The FSM calls for setting the box up on the bench at 8 inch/lbs of rolling torque on the steering shaft with the sector backed off, and then adjust sector to not more than 18 inch/lbs combined total rolling torque past the "tight spot". I figure with the drag of the steering shaft, and power steering fluid, as long as I don't exceed these specs I'm not over tightening the box doing an "in car adjustment"
Also, make sure the steering box is centered on the "tight spot" when your wheels are going straight ahead. Had to re-position the steering wheel on it's splines to the center of the "tight spot" and adjust the drag link accordingly after a "Professional Shop" aligned a friends new lift and he had DW that it didn't have on the way to the "alignment".
 
dirt714 said:
uh uh don't do this....

Long arms are you friend. Drop brackets are your friend also.

Heed this advice and the death wobble monkey will be off your xj's back forever. Then you will be like me, and laugh at these threads. Did you notice my tag by the avatar?

Don't replace everything, but thats what you did?

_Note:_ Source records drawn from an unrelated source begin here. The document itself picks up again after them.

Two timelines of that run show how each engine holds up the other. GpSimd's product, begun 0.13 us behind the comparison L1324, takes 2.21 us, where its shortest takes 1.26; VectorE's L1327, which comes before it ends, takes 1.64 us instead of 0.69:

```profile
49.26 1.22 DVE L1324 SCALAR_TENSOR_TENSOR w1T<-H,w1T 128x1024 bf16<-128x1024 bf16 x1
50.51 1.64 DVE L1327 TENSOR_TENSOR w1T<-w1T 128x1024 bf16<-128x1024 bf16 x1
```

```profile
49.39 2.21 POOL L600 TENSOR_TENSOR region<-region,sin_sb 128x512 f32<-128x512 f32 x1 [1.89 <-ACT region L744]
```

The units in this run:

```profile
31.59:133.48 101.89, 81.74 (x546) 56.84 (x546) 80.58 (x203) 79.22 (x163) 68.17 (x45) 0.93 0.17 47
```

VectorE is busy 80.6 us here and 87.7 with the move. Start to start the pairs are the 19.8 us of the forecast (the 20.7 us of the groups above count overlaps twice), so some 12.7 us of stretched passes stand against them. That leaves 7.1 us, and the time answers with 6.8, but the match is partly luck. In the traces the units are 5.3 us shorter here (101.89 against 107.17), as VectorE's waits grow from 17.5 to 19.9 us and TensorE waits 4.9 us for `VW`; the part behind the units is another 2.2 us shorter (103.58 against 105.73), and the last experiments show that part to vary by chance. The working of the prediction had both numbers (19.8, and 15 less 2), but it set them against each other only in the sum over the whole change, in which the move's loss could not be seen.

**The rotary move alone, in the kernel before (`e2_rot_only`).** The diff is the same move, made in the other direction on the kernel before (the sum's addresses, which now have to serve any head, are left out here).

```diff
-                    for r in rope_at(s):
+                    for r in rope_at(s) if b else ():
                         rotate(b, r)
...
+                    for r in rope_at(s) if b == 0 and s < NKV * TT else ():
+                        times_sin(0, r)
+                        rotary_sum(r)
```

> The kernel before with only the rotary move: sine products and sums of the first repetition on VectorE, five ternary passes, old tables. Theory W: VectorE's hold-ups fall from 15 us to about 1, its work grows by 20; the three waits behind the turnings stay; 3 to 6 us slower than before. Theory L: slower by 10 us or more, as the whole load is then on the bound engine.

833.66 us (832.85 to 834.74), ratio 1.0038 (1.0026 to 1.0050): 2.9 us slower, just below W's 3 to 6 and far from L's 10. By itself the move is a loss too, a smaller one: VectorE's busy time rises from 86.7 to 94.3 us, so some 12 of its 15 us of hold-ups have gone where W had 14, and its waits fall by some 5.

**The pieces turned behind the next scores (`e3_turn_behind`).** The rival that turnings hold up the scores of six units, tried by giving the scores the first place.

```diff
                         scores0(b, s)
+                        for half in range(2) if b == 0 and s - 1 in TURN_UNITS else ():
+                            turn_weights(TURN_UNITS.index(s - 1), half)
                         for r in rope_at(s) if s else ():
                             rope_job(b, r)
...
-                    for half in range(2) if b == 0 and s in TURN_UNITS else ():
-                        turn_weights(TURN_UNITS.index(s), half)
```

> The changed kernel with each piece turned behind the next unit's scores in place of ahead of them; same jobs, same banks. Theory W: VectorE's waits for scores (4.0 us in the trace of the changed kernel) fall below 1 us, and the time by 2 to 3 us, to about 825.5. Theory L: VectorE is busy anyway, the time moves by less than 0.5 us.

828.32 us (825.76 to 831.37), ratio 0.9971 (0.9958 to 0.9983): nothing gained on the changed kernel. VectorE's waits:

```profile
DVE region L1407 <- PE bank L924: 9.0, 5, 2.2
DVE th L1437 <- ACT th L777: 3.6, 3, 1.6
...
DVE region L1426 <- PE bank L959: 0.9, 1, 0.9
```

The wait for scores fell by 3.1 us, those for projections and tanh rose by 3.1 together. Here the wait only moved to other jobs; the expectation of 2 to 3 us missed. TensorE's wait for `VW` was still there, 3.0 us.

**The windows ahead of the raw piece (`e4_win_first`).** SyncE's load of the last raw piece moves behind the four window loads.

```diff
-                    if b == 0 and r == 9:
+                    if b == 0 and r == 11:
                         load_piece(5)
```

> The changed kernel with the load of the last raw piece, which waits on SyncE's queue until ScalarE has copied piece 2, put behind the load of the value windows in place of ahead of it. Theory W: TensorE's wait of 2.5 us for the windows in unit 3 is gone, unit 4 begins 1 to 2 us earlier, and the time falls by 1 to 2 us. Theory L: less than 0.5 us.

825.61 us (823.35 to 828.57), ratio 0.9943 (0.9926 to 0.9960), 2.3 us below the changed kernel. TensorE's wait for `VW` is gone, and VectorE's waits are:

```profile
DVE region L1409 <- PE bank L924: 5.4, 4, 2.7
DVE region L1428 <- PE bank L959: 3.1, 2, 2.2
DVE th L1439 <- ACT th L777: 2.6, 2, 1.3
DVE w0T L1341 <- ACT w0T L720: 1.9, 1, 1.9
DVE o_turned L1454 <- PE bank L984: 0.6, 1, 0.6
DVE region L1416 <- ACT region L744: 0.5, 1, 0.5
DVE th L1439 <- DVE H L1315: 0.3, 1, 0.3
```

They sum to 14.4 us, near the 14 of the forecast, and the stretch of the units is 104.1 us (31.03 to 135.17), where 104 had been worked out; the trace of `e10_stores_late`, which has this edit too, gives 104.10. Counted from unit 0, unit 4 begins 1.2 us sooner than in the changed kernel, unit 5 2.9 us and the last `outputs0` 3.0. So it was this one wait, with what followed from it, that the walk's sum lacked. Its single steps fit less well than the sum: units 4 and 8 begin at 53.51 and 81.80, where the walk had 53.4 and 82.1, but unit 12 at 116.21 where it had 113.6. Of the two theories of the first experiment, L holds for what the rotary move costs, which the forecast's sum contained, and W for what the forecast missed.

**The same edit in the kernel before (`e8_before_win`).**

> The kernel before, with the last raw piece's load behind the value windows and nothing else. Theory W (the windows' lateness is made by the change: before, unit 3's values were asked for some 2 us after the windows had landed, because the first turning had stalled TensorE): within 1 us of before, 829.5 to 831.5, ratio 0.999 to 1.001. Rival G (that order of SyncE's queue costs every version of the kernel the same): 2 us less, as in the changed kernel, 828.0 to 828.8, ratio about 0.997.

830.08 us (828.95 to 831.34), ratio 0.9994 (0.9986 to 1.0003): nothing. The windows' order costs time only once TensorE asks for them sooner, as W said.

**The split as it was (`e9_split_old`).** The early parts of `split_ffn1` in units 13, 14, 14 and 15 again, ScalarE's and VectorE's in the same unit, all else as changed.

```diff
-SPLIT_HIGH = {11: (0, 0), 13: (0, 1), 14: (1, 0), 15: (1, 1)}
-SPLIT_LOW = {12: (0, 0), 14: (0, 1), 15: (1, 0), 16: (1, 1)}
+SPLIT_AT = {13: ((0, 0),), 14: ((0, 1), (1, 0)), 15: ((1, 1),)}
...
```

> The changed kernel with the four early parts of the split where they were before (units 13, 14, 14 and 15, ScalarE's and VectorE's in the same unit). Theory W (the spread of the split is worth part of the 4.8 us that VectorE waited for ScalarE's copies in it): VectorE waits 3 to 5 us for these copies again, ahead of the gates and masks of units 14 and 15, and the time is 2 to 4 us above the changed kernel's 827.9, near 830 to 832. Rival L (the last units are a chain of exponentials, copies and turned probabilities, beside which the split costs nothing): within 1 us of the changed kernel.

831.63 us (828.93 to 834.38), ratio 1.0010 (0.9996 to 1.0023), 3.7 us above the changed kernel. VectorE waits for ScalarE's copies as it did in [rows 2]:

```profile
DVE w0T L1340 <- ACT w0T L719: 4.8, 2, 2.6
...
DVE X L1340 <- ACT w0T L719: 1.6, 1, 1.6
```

DW is not suspension geometry related, it's something giving off harmonics/vibration causing an unstable system.
 
MTR's don't require weights. :D

jasons_wheel.jpg


BTW, no more shakes. It just needed beer and smokes.
 
Damn Lincoln, you're fast! As he said, wobble appears to be gone. We checked the front axle to a fixed point on the rear of the unibody and also rear axle rather than measuring from Axle to control arm mount. Turns out the two sides of the Jeep are not the same length (surprise) and needed different amount of shimming. Then we popped out the rubber LCA mounts and threw in RE's new 3 piece design. Drives like a champ now. Tomorrow morning it gets the freeway test and Saturday it gets the 600 mile Moab test :clap: Picking up some ball joints for the road and also a used steering box, just in case!

:party:
 
I'm still trying to figure out why I was working on your shit so you could go to Moab.

Have fun.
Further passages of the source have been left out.